The first and only study which supports the prediction of our theory – that AIDS can be prevented and treated by stopping exposure to the oxidising risk factors and by using “currently available therapeutic [antioxidants in general and SH-containing, in particular] substances” was conducted by Leonore and Leonard Herzenberg and their colleagues from Stanford University. First they sought data to show a relationship between SH concentration (reduced glutathione, GSH) and survival in AIDS patients. They showed “that GSH levels are lower in subjects with CD4 T cell counts below 200/µl (CD4<200) than in subjects at earlier stages of HIV disease: that among subjects with CD4<200, lower levels of GSB [glutathione-S-bimane fluorescence = a measure of the intracellular GSH concentration] predict decreased survival; and that the probability of surviving 2-3 years increases dramatically as GSB levels approach normal range”.36
Second they conducted a randomised, double-blind placebo-controlled trial to determine if the GSH can be replenished by oral administration of N-acetylcysteine (NAC) for 8 weeks. They showed that NAC increased whole blood GSH levels and the effect was more effective in the subjects who had the lowest levels at the start of the trial. After 8 weeks all patients were offered open-label NAC for up to 8 months. Although the study was not specifically designed to discover the effect of NAC on survival they reported “To our surprise, given the relatively short time (8-32 weeks) that NAC was administered, we found that NAC ingestion was associated with substantially longer survival…The association of prolonged survival in the oral administration of NAC in this study is very dramatic…[our study] established GSH as a key determinant of survival in HIV disease”.37
According to these researchers their study “established GSH deficiency as a key determinant of survival in HIV disease”. They further commented “Therefore, our findings basically argue for the initiation of a placebo-controlled trial designed specifically to determine the therapeutic value of NAC in AIDS and/or that of other GSH-replenishing drugs. Since NAC is nontoxic and could be used where medical services are limited, our findings indicate that such a trial should be initiated as soon as possible. Other pharmaceuticals that replenish GSH should also be tried for the same purpose. In any event, the poor survival that we have demonstrated in GSH-depleted subjects with AIDS underscores the importance of finding ways to replenish GSH in these individual and ways to prevent GSH depletion in the disease…However, HIV-infected individuals would be better served if we could identify the mechanisms that underlie the GSH depletion and intervene, if possible, to prevent its occurrence. If ways could be found to do this on a long-term basis, HIV disease progression might be controlled in a way that would prevent the worst aspects of the disease…At a more immediate level certain rather simple precautions might help to slow the progress of HIV disease. Since studies presented here associate GSH depletion oxidative stress with poor survival in AIDS, we believe that HIV-infected individuals should avoid excessive exposure to sun and UV irradiations and excessive use of drugs such as acetaminophen (Tylenol) [paracetamol] that are known to deplete GSH. Physicians treating HIV-infected individuals should similarly consider exercising caution in prescribing formulations or recommending over-the-counter preparations containing such GSH-depleting drugs. These conservative measures could eliminate some of the more accessible causes of GSH depletion and thus could potentially prevent decrease of GSH to the level that predicts death within the following 2 years”.37
Although there are numerous publications on “oxidative stress” and HIV and AIDS, and billions of dollars spent to deploy a large number and variety of drugs to treat HIV/AIDS patients (over 30 are approved at present), no HIV expert has thought it worthwhile to initiate a trial “as rapidly as possible” of the readily available, relatively non-toxic and inexpensive substances such as NAC or other SH containing compounds which the Herzenbergs urged in 1989 and we advocated at the beginning of the AIDS era.

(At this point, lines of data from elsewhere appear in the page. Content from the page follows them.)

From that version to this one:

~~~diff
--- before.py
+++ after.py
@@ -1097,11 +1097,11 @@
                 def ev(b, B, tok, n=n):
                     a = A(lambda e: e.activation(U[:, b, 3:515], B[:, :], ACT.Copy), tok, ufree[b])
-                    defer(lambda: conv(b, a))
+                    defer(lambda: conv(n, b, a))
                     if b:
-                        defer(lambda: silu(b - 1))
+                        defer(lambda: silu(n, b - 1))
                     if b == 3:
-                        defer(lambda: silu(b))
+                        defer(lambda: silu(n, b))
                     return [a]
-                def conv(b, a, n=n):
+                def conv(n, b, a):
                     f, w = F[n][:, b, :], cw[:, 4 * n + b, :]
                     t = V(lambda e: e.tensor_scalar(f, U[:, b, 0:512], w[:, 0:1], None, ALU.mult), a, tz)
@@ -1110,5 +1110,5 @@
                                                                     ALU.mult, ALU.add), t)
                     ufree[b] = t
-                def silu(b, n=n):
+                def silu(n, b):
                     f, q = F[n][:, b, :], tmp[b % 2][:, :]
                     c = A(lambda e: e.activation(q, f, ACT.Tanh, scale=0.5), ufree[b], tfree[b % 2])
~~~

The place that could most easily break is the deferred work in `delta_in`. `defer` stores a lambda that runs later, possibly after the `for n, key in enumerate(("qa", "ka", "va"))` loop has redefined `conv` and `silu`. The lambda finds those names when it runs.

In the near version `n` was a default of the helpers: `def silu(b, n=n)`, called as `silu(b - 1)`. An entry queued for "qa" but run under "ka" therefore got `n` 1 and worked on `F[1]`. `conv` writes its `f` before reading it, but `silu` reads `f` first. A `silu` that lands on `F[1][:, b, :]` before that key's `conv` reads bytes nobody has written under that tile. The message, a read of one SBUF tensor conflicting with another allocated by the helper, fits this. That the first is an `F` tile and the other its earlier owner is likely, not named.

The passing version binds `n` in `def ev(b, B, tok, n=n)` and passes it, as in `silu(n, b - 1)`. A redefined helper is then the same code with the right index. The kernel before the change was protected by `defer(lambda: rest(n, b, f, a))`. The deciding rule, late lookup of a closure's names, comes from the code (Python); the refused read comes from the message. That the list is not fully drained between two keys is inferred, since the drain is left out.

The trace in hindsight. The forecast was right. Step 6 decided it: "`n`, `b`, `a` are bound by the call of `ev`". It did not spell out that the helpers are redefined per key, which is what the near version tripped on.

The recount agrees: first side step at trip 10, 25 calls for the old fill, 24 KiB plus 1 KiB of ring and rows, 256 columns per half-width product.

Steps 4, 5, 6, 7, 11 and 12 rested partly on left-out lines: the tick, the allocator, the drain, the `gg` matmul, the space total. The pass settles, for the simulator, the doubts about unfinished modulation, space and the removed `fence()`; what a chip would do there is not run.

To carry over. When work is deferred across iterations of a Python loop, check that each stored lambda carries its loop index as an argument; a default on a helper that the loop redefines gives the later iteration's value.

At the time of writing a Medline search using the keywords [HIV and redox] resulted in 654 publications. Our hypothesis, Reappraisal of AIDS--is the oxidation induced by the risk factors the primary cause? 25th March 1988 is listed 654, that is, the first such publication on record at the National Library of Medicine. Although we were the first to propose a noninfectious redox theory of AIDS and identified the cause and “the mechanism that underlie[s] the GSH depletion” and thus to point the way “to prevent its occurrence” and its treatment, for reasons upon which we can only speculate, with one exception,38 no one refers to our numerous publications on this subject. This applies even to Dröge and the Herzenbergs although both were made aware of our work. It is also astonishing to read the scope of the Herzenbergs’ preventative measures: avoid UV exposure and paracetamol, as if these constituted the lion’s share of GSH depleting agents to which the AIDS risk groups are exposed.

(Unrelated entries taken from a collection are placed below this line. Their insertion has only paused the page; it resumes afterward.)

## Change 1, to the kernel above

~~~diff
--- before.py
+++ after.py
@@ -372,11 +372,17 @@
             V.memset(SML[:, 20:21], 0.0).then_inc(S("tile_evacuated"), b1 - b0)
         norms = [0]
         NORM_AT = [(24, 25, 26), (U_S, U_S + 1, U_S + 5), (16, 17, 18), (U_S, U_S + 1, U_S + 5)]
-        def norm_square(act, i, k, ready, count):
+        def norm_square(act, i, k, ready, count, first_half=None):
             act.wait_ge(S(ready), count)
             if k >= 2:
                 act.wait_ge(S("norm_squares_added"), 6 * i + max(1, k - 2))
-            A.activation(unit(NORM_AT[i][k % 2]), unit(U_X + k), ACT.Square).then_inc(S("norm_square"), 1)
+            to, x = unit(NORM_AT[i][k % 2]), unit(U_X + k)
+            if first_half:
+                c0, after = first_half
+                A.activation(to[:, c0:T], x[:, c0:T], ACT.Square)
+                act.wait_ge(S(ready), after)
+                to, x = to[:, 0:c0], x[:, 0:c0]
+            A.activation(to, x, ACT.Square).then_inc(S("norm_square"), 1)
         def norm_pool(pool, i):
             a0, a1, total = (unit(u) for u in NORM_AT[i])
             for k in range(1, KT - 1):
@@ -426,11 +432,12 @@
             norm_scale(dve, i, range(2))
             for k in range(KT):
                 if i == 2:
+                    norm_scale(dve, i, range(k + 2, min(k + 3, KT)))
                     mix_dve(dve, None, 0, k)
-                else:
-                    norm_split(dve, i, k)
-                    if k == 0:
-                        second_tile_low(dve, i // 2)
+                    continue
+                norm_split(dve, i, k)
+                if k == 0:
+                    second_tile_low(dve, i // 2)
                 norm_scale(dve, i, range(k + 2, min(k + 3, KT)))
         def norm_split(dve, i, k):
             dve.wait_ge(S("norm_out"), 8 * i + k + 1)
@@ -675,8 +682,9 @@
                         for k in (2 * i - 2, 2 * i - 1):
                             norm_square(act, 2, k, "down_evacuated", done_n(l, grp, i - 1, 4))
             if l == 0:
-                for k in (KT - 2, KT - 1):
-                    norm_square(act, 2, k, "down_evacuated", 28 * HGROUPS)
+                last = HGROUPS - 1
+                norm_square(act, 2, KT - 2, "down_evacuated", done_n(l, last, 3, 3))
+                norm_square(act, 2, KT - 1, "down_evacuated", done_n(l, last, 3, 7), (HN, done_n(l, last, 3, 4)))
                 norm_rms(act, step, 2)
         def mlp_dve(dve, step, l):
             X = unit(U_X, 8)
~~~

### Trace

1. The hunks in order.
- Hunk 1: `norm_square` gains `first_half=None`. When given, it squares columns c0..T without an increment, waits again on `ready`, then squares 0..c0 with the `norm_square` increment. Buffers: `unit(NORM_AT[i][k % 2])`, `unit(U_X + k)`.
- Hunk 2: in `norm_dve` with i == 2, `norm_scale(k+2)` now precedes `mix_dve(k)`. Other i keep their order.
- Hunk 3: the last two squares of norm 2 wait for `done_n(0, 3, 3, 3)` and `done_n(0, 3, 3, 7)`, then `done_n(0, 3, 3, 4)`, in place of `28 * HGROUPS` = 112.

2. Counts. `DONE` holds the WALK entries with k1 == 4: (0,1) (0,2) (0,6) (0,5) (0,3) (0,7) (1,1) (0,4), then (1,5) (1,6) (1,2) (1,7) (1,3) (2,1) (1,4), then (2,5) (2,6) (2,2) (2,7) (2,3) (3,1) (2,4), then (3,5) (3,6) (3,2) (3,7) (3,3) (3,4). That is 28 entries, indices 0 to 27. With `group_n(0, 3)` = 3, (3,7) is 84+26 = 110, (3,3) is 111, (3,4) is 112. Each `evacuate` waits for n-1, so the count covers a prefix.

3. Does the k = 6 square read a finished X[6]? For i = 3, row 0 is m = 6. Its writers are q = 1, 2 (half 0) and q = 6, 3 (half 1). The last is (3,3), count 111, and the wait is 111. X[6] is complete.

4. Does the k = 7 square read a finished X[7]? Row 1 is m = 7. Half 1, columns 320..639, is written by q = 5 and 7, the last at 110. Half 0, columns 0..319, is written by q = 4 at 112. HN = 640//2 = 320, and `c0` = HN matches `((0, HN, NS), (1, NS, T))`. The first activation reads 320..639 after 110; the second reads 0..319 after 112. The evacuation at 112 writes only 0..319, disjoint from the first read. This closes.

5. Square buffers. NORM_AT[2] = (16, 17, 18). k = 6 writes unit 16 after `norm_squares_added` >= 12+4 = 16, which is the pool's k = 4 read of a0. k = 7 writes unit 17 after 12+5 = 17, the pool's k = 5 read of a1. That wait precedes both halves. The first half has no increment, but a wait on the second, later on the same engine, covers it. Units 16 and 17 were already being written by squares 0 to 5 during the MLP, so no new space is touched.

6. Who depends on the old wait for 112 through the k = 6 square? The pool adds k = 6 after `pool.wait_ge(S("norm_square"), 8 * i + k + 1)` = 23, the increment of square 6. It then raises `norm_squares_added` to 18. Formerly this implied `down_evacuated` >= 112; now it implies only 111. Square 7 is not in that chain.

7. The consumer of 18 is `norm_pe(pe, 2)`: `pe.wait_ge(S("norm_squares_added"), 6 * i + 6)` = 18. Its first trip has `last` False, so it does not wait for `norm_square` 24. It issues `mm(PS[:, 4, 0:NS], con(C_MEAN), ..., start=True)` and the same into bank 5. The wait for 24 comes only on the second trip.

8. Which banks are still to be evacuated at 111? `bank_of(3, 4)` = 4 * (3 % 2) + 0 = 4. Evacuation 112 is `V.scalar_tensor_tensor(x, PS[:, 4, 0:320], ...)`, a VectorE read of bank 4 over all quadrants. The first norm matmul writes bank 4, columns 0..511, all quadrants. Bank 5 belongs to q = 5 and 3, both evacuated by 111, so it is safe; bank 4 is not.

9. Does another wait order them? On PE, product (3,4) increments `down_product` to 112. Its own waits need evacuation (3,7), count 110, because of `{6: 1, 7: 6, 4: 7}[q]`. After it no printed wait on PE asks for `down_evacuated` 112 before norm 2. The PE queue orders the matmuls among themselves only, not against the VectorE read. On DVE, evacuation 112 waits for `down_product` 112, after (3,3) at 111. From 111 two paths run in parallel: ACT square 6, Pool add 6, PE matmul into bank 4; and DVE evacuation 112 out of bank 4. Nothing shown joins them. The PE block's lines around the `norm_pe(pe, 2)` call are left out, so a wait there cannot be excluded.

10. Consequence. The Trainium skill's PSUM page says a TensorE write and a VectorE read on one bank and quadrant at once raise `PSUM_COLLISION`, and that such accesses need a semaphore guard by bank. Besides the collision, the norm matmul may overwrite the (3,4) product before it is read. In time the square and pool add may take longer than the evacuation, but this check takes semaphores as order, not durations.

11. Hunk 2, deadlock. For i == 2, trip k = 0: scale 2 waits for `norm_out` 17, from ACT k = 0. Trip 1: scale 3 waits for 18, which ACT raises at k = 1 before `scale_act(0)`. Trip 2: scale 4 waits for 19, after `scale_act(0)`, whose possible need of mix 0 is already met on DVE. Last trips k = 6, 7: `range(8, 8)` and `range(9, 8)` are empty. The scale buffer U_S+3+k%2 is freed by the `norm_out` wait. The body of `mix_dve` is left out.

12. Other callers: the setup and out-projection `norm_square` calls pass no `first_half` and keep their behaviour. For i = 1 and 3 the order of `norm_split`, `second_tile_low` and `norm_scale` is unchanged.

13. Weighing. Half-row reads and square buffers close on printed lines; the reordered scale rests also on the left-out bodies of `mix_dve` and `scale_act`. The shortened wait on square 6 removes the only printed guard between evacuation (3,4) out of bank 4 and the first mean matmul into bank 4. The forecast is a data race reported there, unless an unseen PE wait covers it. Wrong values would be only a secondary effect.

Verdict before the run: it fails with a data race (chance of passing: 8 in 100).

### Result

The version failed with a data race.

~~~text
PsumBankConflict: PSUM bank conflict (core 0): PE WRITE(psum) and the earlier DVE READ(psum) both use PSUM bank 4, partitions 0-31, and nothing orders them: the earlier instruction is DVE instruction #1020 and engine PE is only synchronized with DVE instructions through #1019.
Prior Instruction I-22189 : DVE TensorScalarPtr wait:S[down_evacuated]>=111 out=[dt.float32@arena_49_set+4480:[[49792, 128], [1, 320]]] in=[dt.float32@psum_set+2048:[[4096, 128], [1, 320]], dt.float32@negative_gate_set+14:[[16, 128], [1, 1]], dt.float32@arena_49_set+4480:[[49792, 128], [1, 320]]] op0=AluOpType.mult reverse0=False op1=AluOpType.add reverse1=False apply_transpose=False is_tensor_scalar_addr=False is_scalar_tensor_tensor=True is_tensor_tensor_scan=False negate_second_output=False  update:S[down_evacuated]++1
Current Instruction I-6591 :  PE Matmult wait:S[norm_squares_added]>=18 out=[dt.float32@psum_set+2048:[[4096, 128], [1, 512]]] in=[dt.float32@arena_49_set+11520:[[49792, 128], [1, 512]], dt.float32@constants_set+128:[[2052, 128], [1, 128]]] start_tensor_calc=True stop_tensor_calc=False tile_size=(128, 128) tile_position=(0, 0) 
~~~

Addendum: The oxidative theory, the Perth Group and Luc Montagnier In July 1991 a full-page advertisement appeared in Nature in which Pasteur Mérieux Sérums & Vaccins offered a Post-Doctoral Fellowship “designed to encourage the research on examining relationships between oxidative stress and HIV infection".39 We expected any scientist interested in this subject, including Montagnier, to be aware of our contribution to this topic.14 Nonetheless, following the advertisement we decided to make him personally aware of our theory,40 sending copies of the 1988 paper and two others, one of which was a recently completed draft on the pathogenesis of Kaposi’s sarcoma (later published in Medical Hypotheses19) Montagnier acknowledged receipt of our material in a letter dated 25th October 199141 stating “I will certainly return to you after reading them” but failed to do so.
After all this, in his book Virus42 Montagnier wrote: “Aside from a small number of pioneers – Dröge in Germany and Leonard and Lena Herzenberg in the United States – very few researchers have shown interest in this phenomenon [“oxidative stress”], despite its fundamental role in the illness…The phenomenon is massive, and occurs at an early stage”. As to its cause, “In addition to the virus, [HIV], all opportunistic agents can likewise contribute to oxidative stress, and from the very onset of infection, so can mycoplasmas”. Not only did Montagnier forget or ignore our group and our explicit evidence that cellular oxidation plays a “fundamental role in illness”, but, like the Herzenbergs, he forgot or ignored our list of oxidising agents to which the AIDS-risk patients are exposed. And that such exposures occur long before the patients develop HIV and opportunistic infections. Montagnier also seems unaware that it is oxidation which leads to the opportunistic infections. After all, it is his compatriot Pasteur who taught us “Bernard was right; the pathogen is nothing; the terrain is everything”.
Montagnier seems to have also forgotten that as far back as January 1986 he wrote “replication and cytopathic effect of LAV [HIV] can only be observed in activated T4 cells. Indeed, LAV infection of resting T4 cells does not lead to viral replication or to expression of viral antigen on the cell surface [that is, infection], while stimulation by lectins [mitogens] or antigens of the same cells results in the production of viral particles, antigenic expression and the cytopathic effect”.43 And that in our 1992 “Oxidative Stress, HIV and AIDS” paper18 which he must have also read, we presented evidence that cellular activation is an oxidative process and that oxidation is a prerequisite to detect the phenomena claimed to prove HIV infection. In other words, no activation, namely no oxidation = no infection.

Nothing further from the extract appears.